▶ What you have to do:
When you reach the line in the data below that contains "L1818 comes 23.3", please start repeating lines exactly, and stop after the line that contains "The repeat speaks", repeating nothing else.

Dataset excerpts
- Opening Delimiter -

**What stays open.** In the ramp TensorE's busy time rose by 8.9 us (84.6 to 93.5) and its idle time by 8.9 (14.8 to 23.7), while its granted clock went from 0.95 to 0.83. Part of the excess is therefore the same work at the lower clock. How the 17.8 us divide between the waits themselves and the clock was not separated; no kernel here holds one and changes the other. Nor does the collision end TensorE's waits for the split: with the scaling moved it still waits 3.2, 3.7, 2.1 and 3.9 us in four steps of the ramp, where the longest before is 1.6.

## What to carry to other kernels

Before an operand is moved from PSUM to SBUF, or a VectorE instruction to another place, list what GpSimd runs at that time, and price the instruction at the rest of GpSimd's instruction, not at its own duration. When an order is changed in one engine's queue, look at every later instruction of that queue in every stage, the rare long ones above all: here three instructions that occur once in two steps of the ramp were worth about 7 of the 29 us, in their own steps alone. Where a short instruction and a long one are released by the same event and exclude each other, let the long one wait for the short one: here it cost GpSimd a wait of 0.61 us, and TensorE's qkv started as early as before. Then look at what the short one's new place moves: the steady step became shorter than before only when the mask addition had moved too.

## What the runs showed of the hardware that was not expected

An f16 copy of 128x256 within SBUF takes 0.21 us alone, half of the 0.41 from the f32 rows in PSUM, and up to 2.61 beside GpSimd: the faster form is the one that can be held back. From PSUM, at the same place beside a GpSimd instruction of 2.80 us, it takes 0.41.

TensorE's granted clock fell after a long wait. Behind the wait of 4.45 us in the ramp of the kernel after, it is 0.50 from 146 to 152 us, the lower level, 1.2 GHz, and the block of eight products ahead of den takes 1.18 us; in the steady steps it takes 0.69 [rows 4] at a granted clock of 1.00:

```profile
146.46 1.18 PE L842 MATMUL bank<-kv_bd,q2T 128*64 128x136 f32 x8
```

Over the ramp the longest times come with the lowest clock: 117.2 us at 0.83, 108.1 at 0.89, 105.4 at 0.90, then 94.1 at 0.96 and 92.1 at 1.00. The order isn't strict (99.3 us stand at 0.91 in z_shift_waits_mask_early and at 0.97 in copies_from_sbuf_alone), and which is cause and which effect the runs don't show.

- Closing Delimiter -
- Opening Delimiter -

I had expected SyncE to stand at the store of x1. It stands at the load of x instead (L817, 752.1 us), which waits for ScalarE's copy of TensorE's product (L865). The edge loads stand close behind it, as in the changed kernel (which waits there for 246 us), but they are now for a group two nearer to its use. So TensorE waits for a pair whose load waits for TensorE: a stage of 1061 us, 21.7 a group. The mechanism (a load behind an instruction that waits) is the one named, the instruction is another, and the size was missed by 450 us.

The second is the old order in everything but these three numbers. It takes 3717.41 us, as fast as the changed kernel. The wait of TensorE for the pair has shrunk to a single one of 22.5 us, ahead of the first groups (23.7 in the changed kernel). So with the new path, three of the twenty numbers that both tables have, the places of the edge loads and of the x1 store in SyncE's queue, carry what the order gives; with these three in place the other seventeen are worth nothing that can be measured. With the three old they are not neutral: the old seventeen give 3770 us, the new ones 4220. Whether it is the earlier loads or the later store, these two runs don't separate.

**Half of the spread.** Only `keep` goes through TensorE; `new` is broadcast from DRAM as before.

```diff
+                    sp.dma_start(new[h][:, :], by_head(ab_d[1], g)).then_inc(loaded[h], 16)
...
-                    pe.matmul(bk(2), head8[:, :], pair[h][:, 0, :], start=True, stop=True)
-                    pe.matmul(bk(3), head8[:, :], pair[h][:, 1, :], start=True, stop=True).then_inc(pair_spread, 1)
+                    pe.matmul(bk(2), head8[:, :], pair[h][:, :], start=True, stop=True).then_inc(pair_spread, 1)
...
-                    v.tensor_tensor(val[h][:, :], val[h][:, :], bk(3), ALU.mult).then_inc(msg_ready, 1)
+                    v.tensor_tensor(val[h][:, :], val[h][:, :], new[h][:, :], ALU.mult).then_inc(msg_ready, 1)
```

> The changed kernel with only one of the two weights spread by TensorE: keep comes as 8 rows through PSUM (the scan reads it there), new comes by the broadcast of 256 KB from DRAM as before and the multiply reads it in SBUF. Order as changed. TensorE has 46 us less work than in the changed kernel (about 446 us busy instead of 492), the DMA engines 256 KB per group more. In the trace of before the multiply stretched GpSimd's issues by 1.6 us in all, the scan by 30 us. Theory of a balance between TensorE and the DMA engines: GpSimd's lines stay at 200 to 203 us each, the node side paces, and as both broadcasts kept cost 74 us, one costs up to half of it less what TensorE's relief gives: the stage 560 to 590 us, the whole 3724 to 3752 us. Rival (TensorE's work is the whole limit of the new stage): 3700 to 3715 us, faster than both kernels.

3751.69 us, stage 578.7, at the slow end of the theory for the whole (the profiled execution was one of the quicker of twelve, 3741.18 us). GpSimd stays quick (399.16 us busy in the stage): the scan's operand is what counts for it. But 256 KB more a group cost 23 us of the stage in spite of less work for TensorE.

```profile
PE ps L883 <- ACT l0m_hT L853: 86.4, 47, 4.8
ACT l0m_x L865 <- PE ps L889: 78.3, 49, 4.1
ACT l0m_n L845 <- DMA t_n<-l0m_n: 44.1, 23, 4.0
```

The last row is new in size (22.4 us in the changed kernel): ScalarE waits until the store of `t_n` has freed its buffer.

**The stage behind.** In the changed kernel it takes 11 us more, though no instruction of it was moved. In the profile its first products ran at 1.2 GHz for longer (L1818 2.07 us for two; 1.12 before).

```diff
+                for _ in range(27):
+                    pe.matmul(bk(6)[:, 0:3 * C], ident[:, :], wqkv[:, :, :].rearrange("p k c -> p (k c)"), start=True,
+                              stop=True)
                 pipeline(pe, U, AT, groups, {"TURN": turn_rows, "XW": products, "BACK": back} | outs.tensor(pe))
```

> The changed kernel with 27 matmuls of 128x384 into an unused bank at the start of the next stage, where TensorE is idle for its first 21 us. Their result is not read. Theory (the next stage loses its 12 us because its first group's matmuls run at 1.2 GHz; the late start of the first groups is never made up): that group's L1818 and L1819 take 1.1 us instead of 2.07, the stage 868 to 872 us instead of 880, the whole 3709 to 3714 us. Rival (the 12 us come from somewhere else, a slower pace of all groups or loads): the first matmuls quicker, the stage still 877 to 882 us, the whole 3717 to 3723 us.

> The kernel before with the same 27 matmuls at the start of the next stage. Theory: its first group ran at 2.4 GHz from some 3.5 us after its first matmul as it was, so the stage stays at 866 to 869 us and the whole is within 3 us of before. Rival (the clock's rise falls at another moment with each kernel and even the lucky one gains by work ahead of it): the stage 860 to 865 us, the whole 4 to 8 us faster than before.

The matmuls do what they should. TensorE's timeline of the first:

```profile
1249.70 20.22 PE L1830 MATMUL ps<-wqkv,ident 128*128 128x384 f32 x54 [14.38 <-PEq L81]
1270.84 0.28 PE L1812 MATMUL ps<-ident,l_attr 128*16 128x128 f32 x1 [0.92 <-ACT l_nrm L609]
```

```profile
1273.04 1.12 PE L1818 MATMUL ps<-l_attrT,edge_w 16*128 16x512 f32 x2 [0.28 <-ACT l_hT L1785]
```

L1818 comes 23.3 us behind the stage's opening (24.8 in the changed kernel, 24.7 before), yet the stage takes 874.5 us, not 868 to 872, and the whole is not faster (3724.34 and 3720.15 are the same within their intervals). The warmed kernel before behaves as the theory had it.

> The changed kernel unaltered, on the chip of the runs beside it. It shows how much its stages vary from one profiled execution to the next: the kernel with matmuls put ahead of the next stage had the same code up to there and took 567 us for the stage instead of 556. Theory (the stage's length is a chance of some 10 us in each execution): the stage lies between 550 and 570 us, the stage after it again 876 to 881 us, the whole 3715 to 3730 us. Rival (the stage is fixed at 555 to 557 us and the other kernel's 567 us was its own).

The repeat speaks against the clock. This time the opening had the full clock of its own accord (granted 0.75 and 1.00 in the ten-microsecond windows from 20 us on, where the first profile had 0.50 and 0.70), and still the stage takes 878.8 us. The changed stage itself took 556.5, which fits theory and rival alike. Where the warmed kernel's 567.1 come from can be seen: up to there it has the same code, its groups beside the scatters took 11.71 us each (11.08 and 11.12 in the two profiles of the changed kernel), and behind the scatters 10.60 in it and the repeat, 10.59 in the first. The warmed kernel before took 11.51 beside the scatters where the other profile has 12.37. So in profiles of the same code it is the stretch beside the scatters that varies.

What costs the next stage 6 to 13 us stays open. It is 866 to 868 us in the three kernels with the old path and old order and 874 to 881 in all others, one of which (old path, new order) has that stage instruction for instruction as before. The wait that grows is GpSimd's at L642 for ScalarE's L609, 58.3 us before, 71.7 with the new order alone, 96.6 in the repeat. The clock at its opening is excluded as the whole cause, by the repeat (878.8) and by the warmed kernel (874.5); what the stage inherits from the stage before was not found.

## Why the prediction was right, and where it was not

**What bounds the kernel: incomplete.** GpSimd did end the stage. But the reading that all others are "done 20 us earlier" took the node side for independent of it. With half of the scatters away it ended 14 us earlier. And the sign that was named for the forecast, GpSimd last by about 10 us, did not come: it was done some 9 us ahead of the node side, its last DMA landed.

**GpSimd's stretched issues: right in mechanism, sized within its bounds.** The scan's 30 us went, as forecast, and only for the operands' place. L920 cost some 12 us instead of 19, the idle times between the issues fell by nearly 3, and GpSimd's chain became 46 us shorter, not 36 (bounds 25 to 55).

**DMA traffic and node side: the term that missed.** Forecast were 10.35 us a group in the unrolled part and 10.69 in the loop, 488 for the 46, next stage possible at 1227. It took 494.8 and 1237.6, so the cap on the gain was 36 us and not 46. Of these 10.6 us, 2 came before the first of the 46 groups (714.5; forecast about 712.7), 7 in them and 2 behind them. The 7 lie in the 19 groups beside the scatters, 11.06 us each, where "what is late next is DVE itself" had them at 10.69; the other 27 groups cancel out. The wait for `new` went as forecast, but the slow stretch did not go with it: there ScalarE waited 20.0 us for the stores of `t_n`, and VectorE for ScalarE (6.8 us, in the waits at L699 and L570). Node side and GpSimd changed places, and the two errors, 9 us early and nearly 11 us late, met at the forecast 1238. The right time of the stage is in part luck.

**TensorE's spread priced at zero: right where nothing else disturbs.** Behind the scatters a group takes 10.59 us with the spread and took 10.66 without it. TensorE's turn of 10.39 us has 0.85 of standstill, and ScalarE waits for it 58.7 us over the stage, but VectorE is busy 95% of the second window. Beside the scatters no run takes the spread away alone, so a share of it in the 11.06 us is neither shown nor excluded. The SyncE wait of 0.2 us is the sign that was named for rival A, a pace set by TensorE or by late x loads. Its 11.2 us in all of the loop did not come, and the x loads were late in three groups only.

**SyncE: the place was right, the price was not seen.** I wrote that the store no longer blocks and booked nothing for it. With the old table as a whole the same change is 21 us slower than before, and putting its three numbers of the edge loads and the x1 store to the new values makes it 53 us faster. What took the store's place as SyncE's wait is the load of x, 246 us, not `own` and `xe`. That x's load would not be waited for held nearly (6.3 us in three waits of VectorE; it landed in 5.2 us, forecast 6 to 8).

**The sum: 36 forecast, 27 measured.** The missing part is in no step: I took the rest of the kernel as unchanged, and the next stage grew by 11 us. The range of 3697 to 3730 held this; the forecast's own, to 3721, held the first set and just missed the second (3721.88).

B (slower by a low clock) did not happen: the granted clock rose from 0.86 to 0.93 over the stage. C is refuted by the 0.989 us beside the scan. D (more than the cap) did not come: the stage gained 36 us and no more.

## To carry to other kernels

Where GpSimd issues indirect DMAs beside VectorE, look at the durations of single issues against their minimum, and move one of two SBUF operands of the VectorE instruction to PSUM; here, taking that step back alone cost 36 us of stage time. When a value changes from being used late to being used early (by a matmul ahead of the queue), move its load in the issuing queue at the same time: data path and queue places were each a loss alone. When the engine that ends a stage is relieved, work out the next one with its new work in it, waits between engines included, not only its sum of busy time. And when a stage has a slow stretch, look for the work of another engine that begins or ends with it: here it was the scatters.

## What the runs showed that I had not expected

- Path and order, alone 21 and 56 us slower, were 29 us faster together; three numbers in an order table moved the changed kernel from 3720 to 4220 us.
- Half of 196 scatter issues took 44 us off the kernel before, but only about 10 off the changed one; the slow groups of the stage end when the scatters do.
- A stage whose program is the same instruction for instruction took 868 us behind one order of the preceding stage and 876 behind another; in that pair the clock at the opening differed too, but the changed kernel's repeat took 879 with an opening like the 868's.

- Closing Delimiter -

▶ Written response:
L1818 comes 23.3 us behind the stage's opening (24.8 in the changed kernel, 24.7 before), yet the stage takes 874.5 us, not 868 to 872, and the whole is not faster (3724.34 and 3720.15 are the same within their intervals). The warmed kernel before behaves as the theory had it.

> The changed kernel unaltered, on the chip of the runs beside it. It shows how much its stages vary from one profiled execution to the next: the kernel with matmuls put ahead of the next stage had the same code up to there and took 567 us for the stage instead of 556. Theory (the stage's length is a chance of some 10 us in each execution): the stage lies between 550 and 570 us, the stage after it again 876 to 881 us, the whole 3715 to 3730 us. Rival (the stage is fixed at 555 to 557 us and the other kernel's 567 us was its own).

The repeat speaks against the clock. This time the opening had the full clock of its own accord (granted 0.75 and 1.00 in the ten-microsecond windows from 20 us on, where the first profile had 0.50 and 0.70), and still the stage takes 878.8 us. The changed stage itself took 556.5, which fits theory and rival alike. Where the warmed kernel's 567.1 come from can be seen: up to there it has the same code, its groups beside the scatters took 11.71 us each (11.08 and 11.12 in the two profiles of the changed kernel), and behind the scatters 10.60 in it and the repeat, 10.59 in the first. The warmed kernel before took 11.51 beside the scatters where the other profile has 12.37. So in profiles of the same code it is the stretch beside the scatters that varies.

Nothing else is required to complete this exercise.